TASK:
Up to and including the line that contains "- The bias work", return every line from the start of the data, unchanged.

______________________________

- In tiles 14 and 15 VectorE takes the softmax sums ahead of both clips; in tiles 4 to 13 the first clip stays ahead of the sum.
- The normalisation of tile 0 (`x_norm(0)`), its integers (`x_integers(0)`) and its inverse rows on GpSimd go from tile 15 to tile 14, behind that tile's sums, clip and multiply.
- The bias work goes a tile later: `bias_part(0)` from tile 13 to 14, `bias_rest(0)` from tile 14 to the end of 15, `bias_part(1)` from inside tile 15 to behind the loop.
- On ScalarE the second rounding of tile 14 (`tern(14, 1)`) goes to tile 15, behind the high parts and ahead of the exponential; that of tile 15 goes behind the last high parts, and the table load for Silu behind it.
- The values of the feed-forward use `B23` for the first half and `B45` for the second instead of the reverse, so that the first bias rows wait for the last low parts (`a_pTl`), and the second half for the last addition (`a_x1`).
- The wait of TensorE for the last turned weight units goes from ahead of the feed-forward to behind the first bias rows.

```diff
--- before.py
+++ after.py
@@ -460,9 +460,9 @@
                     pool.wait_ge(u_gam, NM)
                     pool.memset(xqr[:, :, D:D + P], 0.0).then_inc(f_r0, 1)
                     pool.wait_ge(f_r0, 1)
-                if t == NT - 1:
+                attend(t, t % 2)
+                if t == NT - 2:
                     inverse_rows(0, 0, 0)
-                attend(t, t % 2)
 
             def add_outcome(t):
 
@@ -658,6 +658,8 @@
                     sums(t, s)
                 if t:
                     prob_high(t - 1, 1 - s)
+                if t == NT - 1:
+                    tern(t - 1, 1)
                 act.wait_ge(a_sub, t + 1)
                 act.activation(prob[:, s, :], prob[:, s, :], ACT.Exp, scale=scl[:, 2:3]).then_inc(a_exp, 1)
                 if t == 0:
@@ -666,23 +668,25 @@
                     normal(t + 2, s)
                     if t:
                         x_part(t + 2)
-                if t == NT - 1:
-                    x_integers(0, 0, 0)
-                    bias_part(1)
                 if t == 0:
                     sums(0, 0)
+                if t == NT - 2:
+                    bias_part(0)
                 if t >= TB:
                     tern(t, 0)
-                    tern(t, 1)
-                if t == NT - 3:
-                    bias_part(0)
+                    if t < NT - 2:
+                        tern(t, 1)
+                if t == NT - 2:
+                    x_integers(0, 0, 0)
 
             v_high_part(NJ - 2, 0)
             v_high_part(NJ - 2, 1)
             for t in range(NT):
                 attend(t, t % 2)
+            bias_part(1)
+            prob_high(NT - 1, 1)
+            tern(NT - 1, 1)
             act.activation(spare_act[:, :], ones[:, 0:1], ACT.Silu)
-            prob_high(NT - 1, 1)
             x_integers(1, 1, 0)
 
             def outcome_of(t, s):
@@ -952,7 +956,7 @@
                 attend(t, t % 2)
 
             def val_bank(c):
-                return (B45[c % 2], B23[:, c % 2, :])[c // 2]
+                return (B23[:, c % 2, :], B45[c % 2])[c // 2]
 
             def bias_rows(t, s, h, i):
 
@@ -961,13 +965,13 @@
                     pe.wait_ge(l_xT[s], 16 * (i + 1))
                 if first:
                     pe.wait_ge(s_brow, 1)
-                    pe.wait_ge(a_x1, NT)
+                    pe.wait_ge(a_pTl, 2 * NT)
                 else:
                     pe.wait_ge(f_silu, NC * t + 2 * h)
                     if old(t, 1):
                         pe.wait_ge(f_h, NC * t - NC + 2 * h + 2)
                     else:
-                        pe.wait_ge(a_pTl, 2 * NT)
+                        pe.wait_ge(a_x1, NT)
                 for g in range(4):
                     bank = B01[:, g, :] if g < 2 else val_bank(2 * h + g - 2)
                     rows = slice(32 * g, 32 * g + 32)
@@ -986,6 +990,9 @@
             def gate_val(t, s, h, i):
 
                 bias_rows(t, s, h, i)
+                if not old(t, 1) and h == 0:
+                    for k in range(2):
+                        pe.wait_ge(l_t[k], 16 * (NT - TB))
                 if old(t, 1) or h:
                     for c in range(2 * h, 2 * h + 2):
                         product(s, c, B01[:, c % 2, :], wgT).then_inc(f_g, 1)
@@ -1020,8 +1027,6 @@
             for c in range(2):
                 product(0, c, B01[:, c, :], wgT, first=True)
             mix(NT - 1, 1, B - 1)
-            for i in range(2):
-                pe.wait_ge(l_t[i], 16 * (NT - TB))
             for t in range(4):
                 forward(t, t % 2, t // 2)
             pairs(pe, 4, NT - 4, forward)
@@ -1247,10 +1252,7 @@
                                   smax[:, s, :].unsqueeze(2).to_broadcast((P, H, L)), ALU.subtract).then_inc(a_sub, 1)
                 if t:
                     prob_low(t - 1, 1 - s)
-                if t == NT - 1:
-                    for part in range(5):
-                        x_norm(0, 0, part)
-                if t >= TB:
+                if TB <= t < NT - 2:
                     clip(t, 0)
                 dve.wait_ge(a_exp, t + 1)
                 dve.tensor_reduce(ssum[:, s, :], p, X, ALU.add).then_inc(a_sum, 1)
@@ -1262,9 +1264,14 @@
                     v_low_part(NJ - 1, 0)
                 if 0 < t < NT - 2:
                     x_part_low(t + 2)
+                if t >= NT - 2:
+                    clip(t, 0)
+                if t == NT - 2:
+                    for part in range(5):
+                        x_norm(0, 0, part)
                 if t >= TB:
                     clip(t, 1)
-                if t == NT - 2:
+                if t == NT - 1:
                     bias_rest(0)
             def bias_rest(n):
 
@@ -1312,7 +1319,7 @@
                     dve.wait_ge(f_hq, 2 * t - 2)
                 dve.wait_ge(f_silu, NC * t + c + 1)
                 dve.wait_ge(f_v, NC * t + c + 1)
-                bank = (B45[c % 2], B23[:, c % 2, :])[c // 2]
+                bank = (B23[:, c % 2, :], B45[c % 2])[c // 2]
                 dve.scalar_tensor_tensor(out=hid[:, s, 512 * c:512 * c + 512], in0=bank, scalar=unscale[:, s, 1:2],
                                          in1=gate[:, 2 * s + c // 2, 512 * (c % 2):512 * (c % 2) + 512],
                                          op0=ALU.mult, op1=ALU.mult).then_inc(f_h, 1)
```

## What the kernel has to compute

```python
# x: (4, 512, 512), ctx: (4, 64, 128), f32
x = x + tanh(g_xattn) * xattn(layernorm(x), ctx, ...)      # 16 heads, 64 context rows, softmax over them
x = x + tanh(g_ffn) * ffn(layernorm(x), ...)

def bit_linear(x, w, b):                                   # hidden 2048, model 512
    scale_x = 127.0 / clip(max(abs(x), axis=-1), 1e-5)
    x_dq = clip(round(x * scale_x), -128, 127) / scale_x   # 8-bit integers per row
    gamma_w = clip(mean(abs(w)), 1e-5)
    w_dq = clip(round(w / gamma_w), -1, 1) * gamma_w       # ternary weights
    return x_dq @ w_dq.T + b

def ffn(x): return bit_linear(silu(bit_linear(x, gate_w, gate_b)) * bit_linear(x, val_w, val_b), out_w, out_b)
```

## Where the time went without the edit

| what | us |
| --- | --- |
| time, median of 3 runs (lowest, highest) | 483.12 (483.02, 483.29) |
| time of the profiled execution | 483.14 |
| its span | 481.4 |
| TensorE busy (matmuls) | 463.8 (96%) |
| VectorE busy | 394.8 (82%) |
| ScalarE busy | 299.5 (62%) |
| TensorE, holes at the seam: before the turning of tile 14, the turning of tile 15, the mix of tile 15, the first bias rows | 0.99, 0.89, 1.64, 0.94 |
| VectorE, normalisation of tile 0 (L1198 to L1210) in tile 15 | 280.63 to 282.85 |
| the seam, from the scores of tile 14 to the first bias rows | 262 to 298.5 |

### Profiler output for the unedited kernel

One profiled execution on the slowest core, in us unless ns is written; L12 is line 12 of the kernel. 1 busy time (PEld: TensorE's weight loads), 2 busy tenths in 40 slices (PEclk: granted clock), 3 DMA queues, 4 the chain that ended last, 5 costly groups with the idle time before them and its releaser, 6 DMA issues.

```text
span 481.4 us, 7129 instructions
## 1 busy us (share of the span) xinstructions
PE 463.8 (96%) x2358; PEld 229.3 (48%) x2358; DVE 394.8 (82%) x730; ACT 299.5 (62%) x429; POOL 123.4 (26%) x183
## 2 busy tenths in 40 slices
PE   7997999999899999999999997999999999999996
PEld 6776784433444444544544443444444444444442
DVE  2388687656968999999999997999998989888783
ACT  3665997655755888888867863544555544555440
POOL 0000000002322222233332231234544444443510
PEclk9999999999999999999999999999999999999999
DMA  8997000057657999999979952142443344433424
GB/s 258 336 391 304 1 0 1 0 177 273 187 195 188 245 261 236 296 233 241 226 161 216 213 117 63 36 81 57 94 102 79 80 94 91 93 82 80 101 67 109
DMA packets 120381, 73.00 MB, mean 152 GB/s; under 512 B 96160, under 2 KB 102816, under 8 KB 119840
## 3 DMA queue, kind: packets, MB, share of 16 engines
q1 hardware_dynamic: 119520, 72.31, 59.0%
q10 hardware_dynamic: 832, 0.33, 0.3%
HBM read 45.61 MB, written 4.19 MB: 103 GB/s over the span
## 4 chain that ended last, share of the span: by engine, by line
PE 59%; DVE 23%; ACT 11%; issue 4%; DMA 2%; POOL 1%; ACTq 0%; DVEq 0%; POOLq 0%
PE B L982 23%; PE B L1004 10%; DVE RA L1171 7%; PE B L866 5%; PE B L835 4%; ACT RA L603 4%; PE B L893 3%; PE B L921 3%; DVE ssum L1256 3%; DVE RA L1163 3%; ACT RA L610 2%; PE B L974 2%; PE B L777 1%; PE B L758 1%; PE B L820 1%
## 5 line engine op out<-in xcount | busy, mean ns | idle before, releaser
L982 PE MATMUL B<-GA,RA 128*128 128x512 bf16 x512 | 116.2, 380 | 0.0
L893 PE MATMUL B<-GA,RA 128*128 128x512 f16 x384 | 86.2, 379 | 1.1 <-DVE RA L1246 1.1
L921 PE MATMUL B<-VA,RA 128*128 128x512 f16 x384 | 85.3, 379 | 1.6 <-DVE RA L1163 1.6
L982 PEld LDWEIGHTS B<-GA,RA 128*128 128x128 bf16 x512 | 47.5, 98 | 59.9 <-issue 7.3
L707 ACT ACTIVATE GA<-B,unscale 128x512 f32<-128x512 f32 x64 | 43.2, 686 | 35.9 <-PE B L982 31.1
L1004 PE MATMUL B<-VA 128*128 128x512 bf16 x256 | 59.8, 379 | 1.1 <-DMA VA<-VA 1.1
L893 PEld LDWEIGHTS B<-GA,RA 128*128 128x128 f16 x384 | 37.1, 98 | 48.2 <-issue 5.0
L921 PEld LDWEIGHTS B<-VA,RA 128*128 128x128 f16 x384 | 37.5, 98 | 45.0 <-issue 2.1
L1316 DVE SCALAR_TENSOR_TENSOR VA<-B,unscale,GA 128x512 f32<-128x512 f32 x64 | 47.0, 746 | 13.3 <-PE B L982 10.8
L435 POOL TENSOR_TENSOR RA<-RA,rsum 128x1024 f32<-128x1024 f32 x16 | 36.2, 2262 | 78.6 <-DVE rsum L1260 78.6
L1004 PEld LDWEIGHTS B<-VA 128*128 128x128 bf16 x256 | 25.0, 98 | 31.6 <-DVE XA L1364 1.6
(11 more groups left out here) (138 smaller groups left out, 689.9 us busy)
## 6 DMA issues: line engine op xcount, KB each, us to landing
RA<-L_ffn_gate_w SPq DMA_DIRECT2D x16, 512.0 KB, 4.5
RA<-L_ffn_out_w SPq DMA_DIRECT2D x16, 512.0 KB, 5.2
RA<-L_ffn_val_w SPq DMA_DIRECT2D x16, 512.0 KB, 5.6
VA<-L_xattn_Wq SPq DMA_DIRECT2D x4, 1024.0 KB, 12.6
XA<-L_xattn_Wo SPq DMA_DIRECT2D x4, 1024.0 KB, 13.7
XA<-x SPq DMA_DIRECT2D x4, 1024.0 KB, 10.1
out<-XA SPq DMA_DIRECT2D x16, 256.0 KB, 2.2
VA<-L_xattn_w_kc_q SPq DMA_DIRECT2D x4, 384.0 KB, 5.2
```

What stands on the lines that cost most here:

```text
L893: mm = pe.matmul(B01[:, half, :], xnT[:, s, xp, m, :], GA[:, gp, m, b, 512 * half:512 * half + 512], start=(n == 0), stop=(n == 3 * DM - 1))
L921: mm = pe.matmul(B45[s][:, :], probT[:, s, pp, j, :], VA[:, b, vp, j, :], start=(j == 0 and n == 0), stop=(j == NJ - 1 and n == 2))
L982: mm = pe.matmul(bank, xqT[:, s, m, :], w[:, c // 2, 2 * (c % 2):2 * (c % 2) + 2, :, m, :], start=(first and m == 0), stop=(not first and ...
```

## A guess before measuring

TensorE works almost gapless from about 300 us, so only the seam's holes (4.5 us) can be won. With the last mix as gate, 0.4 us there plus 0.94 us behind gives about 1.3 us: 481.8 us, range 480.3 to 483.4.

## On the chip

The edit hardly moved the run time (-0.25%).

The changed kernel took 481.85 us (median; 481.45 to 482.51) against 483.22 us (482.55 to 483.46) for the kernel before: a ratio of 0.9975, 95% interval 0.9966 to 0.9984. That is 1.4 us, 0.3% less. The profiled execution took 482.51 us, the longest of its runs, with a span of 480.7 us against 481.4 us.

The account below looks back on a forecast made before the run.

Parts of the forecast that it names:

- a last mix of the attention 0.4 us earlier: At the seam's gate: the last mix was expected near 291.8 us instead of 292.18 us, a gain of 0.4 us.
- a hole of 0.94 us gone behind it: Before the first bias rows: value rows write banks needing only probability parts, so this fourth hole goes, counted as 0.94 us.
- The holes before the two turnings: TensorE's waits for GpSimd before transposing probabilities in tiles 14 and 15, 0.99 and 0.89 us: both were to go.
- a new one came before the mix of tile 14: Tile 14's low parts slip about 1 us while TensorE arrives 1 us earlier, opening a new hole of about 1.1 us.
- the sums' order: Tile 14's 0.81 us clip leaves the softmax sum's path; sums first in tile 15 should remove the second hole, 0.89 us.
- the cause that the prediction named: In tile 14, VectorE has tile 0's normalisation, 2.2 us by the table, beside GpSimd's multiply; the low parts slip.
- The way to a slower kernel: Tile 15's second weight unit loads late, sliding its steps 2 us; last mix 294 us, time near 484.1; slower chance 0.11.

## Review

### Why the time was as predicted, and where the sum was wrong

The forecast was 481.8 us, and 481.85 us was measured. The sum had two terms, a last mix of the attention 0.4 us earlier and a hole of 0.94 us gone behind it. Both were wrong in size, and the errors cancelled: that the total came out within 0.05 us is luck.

______________________________

OUTPUT FOR THIS TASK:
- In tiles 14 and 15 VectorE takes the softmax sums ahead of both clips; in tiles 4 to 13 the first clip stays ahead of the sum.
- The normalisation of tile 0 (`x_norm(0)`), its integers (`x_integers(0)`) and its inverse rows on GpSimd go from tile 15 to tile 14, behind that tile's sums, clip and multiply.
- The bias work goes a tile later: `bias_part(0)` from tile 13 to 14, `bias_rest(0)` from tile 14 to the end of 15, `bias_part(1)` from inside tile 15 to behind the loop.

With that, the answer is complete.